Current and former holders of political office are among the many who wrote in to the SEC with comments on its Regulation S-K concept release. Former New York City Mayor Bloomberg, current chair of the Sustainability Accountability Standards Board (SASB) weighed in, favoring disclosure about sustainability and climate risks, particularly sector-specific standards.

Three U.S. senators (Senators Whitehouse, Markey and Boxer) urged the Commission to provide investors with more information about the risks associated with climate change. Another letter signed by six Congressmen (Cartwright, Lieu, Lowenthal, Pocan, Ellison, Tonko) echoed this view. In addition, thirteen U.S. senators, led by Senator Franken, want the SEC to require large public companies to include country-by-country reporting of certain financial, tax and operational data in their annual reports, primarily to provide enhanced tax disclosure that would make more clear the amount of corporate profits residing in other countries.

The North Carolina State Treasurer asked the SEC to consider creating an independent group to periodically review the scope, content and format of public disclosure, in response to a question the SEC raised in the concept release about whether there should be automatic sunset provisions for some disclosure requirements. The letter also focused on the need for standardized formatting so that investors can compare information across thousands of companies, and more information on board composition that would include a chart showing nominees’ gender, race and ethnicity along with skills and experiences.

Other letters from public officials tended to focus primarily on sustainability, or environmental, social and governance (ESG) disclosure. The New York State Comptroller argued that recent guidance from the Department of Labor stated that plan fiduciaries subject to ERISA should consider ESG issues since they “may have a direct relationship to the economic value” of the investment, which indicates that those factors are not simply policy considerations but economic ones.

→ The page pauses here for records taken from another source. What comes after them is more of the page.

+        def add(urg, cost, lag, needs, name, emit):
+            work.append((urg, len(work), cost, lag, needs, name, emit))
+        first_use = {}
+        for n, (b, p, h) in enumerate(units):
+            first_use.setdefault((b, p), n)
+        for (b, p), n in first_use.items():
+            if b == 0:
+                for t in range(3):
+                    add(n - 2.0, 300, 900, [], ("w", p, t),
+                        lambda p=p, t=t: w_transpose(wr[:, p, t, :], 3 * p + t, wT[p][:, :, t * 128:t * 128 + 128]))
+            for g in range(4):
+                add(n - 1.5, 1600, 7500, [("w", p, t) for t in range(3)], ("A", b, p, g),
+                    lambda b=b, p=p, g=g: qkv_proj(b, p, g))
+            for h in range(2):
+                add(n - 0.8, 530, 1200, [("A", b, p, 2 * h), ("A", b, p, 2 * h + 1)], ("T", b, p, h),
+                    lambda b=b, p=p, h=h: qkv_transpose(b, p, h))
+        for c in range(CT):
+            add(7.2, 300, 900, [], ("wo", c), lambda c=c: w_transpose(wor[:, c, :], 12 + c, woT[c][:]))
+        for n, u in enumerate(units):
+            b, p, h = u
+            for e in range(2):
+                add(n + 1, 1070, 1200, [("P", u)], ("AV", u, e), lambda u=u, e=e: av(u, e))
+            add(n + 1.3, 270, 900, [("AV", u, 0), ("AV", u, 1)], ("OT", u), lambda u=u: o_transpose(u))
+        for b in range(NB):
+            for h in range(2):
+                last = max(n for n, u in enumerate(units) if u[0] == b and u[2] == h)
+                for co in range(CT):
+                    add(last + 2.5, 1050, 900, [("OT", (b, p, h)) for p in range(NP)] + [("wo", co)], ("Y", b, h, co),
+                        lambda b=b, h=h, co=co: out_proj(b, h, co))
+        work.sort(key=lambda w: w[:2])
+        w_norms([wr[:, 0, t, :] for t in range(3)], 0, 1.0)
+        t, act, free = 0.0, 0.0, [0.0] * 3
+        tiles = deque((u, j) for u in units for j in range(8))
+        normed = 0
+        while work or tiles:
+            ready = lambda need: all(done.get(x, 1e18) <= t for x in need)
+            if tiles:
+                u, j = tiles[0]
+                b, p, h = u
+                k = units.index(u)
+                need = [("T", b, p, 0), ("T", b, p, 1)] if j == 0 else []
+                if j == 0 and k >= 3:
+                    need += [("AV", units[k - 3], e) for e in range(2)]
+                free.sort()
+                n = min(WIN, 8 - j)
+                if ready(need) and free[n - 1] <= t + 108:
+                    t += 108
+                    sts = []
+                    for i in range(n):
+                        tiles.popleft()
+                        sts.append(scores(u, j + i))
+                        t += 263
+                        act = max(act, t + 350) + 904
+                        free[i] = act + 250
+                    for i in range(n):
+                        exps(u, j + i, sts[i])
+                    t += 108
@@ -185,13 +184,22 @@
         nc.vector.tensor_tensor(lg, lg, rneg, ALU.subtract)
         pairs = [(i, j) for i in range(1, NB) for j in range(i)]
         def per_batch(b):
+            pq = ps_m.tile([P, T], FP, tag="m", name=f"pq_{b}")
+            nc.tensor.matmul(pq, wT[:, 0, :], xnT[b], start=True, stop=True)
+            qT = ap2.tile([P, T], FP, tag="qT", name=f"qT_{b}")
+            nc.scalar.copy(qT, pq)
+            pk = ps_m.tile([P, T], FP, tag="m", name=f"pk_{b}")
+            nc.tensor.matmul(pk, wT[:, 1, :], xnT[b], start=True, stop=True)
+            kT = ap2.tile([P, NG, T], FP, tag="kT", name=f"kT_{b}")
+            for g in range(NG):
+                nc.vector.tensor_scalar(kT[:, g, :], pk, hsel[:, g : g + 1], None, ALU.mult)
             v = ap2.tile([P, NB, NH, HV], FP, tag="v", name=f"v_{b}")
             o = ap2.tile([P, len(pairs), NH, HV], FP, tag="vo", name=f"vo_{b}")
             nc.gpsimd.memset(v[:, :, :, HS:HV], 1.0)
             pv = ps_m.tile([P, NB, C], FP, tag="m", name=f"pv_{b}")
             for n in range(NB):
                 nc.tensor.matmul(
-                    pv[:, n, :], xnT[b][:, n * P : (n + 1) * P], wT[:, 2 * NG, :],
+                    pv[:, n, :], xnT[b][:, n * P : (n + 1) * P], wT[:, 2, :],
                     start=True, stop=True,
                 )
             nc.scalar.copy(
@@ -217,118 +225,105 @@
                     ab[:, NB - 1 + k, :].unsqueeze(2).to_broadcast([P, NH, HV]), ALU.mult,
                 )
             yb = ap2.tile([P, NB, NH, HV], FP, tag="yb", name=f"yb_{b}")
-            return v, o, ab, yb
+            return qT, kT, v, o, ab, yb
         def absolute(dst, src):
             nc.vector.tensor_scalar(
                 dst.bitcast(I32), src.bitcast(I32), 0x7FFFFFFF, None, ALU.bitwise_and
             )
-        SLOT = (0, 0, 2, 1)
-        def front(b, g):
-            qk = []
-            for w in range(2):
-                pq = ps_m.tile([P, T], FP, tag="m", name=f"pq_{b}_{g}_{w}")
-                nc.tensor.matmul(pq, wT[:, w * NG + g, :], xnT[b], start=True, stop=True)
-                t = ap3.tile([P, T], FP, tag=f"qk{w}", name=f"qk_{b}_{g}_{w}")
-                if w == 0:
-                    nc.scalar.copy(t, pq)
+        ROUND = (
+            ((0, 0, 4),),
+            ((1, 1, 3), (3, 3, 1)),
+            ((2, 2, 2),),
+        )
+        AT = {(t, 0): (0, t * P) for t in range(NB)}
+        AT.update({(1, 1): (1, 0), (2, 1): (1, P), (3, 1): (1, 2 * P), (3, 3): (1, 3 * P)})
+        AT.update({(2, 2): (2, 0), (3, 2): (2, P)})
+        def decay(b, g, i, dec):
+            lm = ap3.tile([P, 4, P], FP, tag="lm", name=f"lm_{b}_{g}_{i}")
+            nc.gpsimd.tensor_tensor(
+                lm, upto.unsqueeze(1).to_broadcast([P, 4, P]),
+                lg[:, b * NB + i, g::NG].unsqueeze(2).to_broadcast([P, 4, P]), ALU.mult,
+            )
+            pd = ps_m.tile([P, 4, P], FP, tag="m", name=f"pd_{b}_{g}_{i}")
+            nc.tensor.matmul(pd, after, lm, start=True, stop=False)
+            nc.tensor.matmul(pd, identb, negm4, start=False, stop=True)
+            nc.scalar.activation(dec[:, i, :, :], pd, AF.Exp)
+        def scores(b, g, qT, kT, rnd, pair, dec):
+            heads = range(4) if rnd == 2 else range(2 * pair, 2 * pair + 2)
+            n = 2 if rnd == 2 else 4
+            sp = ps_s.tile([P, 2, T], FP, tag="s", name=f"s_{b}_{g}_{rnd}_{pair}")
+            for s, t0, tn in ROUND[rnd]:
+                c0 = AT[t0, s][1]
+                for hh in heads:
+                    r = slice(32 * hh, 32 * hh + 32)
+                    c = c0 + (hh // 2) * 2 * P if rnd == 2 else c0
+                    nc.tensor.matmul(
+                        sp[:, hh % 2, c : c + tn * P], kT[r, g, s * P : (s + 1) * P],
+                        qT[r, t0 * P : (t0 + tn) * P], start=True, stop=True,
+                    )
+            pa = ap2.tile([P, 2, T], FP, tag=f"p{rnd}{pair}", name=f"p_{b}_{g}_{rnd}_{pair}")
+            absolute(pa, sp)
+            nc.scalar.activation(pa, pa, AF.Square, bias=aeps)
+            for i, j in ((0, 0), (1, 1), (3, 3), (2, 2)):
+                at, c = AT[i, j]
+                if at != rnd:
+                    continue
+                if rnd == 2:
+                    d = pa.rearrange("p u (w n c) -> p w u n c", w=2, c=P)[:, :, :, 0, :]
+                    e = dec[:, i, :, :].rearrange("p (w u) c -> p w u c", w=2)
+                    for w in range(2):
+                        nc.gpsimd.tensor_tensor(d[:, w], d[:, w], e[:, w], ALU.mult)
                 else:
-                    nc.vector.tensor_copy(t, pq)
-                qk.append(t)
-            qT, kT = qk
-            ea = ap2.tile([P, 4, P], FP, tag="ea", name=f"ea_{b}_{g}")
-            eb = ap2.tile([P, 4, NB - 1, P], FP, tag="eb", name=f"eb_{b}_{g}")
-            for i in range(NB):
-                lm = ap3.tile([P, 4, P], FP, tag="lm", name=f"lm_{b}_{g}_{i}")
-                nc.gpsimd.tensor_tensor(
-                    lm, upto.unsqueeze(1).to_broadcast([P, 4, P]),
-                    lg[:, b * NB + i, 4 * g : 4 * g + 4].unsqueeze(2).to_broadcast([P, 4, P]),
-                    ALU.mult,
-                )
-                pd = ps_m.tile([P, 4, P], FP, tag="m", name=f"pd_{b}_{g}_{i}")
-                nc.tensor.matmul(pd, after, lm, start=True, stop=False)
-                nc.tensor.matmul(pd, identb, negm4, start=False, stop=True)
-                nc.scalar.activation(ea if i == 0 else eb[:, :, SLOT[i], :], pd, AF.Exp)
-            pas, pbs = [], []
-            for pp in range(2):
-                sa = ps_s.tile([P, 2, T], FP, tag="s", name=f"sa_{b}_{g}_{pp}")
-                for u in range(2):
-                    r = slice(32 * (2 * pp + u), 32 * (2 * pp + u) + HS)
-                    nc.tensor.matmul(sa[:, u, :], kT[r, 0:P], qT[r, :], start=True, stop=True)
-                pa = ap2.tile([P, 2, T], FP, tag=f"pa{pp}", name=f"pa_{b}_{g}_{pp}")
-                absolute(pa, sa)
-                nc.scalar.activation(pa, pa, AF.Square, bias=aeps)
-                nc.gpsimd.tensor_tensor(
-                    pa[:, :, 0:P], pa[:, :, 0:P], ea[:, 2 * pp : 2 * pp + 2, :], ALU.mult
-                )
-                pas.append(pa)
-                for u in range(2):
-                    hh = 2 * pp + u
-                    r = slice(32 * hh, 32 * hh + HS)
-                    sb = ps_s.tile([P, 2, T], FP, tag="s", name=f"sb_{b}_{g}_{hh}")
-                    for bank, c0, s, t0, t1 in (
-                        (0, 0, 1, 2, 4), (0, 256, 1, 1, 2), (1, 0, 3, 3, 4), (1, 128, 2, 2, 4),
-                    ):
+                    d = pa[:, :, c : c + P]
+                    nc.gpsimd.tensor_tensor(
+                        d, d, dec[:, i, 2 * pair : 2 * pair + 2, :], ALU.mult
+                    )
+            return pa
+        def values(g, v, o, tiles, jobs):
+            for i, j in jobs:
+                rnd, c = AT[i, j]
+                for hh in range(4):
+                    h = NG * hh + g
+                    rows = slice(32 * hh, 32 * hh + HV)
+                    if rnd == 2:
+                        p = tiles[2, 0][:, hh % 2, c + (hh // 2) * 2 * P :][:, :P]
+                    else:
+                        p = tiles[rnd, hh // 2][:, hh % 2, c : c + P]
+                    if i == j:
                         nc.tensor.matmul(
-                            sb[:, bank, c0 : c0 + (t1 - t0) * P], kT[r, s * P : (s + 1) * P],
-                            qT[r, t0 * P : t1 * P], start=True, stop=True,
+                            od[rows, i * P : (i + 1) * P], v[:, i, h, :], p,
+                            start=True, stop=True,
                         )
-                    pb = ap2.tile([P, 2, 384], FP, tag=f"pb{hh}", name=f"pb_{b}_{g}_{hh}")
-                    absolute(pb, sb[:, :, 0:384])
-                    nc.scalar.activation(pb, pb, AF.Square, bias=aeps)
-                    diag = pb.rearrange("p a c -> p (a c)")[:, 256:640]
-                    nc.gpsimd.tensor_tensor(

The New York City’s Comptroller office defined sustainability broadly to include multiple risks related to the environment, human capital and rights and political activity, noting that they have long encouraged their portfolio companies to use the Global Reporting Initiative (GRI) framework. The desire for the SEC to regulate and require climate-related disclosure was echoed by the Insurance Commissioner of California and the State Treasurer of Connecticut.

Three former Treasury Secretaries (Paulson, Robin and Schultz), as active members of the Risky Business Project (RBP), endorsed the SEC enforcing mandatory disclosure of the material effects of climate change, recognizing that meaningful disclosure will vary by industry since they would manifest itself differently between, for example, agricultural companies compared to real estate companies.

The attorney generals of Colorado and Oklahoma disagree on requiring any additional disclosure of ESG information, arguing that it would suggest that the SEC favors disclosure of policy-driven issues instead of being focused on traditional materiality standards.